The tendency so far has been, since some of us are not paid
specifically to work on the relevant code, that once pull requests are
suggested, the discussion gets going for a few days and then falls
off. And eventually, once the API is stable it will fall off
altogether to almost zero. That last reason is the main reason for why
a TLP will not suit us, as TLP are encouraged to stay active and
develop new features for their libraries or get shutdown. It is also
why commons would be useful to us, but we are a little worried about
having to have users subscribe to a high-traffic mailing list to
discuss the API.

All of those concerns are dealt with by the opt-in nature of
GitHub/etc. issues/pull requests, where you can specifically watch a
given discussion; watch an entire repository for as long as necessary;
or switch from watching to just star a repository for future
reference, but not watch it, and hence not get notifications about it.

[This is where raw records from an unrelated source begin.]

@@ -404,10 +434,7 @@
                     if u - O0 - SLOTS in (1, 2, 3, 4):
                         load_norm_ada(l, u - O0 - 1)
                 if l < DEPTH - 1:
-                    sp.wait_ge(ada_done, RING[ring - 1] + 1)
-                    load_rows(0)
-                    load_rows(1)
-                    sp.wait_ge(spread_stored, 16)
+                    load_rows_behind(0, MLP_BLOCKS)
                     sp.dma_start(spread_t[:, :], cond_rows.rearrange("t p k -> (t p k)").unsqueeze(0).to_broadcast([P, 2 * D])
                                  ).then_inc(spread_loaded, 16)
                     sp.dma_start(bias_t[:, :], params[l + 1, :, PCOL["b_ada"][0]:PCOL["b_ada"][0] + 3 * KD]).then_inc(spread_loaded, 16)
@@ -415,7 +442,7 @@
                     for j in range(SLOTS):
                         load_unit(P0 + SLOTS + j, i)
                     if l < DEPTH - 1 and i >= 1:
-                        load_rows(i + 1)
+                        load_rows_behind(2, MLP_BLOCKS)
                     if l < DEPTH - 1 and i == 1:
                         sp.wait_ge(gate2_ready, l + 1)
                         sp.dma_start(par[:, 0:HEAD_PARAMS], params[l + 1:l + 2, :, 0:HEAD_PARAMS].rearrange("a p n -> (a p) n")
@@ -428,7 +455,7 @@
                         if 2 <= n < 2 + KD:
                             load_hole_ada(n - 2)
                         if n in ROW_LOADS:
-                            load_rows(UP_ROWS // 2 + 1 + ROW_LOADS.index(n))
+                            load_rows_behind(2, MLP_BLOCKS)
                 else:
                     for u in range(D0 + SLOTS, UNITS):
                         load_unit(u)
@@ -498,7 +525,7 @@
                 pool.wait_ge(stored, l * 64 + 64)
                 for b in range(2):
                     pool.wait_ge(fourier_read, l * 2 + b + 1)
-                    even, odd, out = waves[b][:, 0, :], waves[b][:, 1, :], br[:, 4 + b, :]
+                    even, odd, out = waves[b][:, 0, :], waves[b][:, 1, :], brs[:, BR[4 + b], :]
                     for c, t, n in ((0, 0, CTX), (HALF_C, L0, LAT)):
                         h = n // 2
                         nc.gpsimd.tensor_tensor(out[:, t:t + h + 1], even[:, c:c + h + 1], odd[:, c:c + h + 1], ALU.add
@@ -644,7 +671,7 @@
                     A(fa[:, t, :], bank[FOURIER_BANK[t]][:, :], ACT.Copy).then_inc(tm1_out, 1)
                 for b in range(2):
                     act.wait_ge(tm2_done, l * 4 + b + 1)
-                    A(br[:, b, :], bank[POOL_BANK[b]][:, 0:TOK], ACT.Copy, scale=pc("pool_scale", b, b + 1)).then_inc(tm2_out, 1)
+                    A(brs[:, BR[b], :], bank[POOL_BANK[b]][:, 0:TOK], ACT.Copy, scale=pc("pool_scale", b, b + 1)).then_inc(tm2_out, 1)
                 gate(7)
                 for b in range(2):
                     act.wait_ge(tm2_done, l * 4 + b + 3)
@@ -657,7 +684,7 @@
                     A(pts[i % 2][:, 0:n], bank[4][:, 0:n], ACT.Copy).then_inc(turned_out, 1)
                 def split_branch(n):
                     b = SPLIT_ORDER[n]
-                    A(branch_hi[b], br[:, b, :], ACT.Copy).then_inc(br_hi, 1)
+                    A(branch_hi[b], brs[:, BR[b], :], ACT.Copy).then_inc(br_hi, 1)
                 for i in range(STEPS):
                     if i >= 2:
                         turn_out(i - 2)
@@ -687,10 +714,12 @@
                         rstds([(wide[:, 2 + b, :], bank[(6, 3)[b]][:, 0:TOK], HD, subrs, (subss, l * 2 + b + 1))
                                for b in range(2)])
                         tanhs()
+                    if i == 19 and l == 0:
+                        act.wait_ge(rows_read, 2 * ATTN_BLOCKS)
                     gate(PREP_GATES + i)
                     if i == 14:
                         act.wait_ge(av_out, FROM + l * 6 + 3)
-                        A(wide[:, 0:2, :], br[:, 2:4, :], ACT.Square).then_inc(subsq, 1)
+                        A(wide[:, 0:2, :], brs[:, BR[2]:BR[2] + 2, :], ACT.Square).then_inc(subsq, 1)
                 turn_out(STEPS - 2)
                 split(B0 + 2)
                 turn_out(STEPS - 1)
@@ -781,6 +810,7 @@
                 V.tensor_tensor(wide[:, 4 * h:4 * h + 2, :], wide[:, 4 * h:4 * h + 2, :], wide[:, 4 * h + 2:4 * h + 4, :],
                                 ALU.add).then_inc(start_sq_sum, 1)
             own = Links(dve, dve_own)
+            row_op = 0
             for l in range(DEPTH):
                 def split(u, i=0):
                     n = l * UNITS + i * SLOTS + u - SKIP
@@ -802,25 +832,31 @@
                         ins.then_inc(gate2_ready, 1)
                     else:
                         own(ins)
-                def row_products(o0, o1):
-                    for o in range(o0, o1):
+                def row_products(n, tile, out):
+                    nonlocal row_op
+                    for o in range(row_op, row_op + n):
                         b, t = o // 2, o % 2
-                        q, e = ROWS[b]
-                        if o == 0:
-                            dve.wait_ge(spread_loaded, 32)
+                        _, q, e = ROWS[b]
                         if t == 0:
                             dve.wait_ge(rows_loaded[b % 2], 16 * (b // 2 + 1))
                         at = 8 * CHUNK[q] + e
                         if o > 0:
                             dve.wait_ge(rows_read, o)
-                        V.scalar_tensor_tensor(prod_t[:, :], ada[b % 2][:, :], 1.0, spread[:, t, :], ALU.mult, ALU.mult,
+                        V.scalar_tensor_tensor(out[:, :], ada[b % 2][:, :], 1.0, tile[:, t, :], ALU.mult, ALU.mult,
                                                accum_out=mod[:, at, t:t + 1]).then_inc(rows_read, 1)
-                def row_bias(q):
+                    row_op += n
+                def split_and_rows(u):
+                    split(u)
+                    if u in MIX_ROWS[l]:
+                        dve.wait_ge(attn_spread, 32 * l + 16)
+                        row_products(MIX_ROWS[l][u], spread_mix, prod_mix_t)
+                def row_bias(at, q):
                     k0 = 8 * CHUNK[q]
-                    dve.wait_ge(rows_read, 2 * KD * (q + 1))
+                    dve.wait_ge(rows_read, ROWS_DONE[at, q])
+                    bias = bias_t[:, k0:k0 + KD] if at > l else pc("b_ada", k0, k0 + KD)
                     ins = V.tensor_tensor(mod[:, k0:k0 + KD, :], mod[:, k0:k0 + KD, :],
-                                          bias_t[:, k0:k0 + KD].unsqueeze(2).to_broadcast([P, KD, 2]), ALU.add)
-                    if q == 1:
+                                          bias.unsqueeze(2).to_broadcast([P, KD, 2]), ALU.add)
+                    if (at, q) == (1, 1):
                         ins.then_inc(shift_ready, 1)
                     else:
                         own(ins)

One option may be that if the process for having GitHub issues send
notifications to the mailing list is working fairly well could we have
the majority of our casual contributors watch a repository there to
interact with pull requests and the core contributors subscribe to
this mailing list. I gather that we would need to use Apache Jira for
issues instead of GitHub issues. Is it possible to watch an entire
project in Jira and get notifications about all discussion for a
period of time or is the Apache Jira setup to not send that level of
notifications (only infrequently administered Jira and I realise that
they are all setup differently so just clarifying that).